What is needed: For the material below, return exactly the lines starting at the one holding "DIM_K = DIM // HEADS" and ending at the one holding "ks = jax.random.split(key, 6)", counting both as part of the range.

= = = = =

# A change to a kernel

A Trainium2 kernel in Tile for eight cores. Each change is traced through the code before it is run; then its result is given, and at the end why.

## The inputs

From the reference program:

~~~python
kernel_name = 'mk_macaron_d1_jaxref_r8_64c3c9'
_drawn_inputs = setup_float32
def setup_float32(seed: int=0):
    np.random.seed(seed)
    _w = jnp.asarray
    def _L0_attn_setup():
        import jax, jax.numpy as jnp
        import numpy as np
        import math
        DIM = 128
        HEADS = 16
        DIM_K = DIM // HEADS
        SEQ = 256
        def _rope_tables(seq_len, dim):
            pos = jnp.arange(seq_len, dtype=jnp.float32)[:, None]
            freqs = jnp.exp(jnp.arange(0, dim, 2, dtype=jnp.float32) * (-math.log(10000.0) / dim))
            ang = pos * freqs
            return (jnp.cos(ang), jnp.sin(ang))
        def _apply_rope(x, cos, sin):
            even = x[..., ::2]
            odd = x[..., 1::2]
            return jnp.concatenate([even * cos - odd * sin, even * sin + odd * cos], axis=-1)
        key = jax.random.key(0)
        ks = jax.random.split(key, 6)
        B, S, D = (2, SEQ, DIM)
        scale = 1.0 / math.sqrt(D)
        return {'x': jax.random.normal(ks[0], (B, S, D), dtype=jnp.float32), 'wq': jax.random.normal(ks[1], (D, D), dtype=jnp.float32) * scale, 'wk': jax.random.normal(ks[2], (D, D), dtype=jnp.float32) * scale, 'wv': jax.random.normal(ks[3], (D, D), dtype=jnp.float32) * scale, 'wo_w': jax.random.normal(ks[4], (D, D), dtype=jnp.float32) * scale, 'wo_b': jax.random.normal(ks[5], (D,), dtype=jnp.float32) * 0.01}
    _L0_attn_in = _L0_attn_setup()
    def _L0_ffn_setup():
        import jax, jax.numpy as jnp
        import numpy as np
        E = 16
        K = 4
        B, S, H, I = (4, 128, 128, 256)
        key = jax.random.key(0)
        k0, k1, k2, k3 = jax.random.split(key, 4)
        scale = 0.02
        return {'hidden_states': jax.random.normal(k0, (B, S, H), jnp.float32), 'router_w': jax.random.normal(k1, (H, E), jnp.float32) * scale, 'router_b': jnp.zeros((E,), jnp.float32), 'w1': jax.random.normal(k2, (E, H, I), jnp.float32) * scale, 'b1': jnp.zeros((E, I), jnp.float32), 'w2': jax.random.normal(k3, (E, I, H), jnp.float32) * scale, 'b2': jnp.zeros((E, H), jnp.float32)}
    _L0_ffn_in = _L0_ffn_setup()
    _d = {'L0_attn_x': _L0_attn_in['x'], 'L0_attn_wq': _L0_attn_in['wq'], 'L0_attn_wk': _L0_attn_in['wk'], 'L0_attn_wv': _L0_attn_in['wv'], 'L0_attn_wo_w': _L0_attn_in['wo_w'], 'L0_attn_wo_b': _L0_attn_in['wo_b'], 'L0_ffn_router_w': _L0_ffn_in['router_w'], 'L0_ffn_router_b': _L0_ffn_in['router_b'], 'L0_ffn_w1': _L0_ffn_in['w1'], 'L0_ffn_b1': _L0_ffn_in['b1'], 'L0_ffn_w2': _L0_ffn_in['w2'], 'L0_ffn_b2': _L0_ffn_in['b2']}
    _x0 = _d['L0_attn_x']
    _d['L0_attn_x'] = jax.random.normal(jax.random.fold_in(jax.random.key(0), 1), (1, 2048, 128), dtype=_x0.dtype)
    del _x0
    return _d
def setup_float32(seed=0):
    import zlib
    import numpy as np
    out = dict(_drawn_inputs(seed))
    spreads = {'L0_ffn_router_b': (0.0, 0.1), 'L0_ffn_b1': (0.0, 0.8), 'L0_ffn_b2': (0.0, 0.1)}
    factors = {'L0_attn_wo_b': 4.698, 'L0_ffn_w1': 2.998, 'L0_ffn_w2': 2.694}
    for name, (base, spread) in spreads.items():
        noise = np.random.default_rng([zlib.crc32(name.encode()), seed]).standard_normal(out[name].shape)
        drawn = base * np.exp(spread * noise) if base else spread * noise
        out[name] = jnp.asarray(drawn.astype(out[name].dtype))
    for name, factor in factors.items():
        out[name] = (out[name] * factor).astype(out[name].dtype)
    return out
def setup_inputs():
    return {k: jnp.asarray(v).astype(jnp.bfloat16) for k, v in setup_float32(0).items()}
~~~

= = = = =

Written response:
        DIM_K = DIM // HEADS
        SEQ = 256
        def _rope_tables(seq_len, dim):
            pos = jnp.arange(seq_len, dtype=jnp.float32)[:, None]
            freqs = jnp.exp(jnp.arange(0, dim, 2, dtype=jnp.float32) * (-math.log(10000.0) / dim))
            ang = pos * freqs
            return (jnp.cos(ang), jnp.sin(ang))
        def _apply_rope(x, cos, sin):
            even = x[..., ::2]
            odd = x[..., 1::2]
            return jnp.concatenate([even * cos - odd * sin, even * sin + odd * cos], axis=-1)
        key = jax.random.key(0)
        ks = jax.random.split(key, 6)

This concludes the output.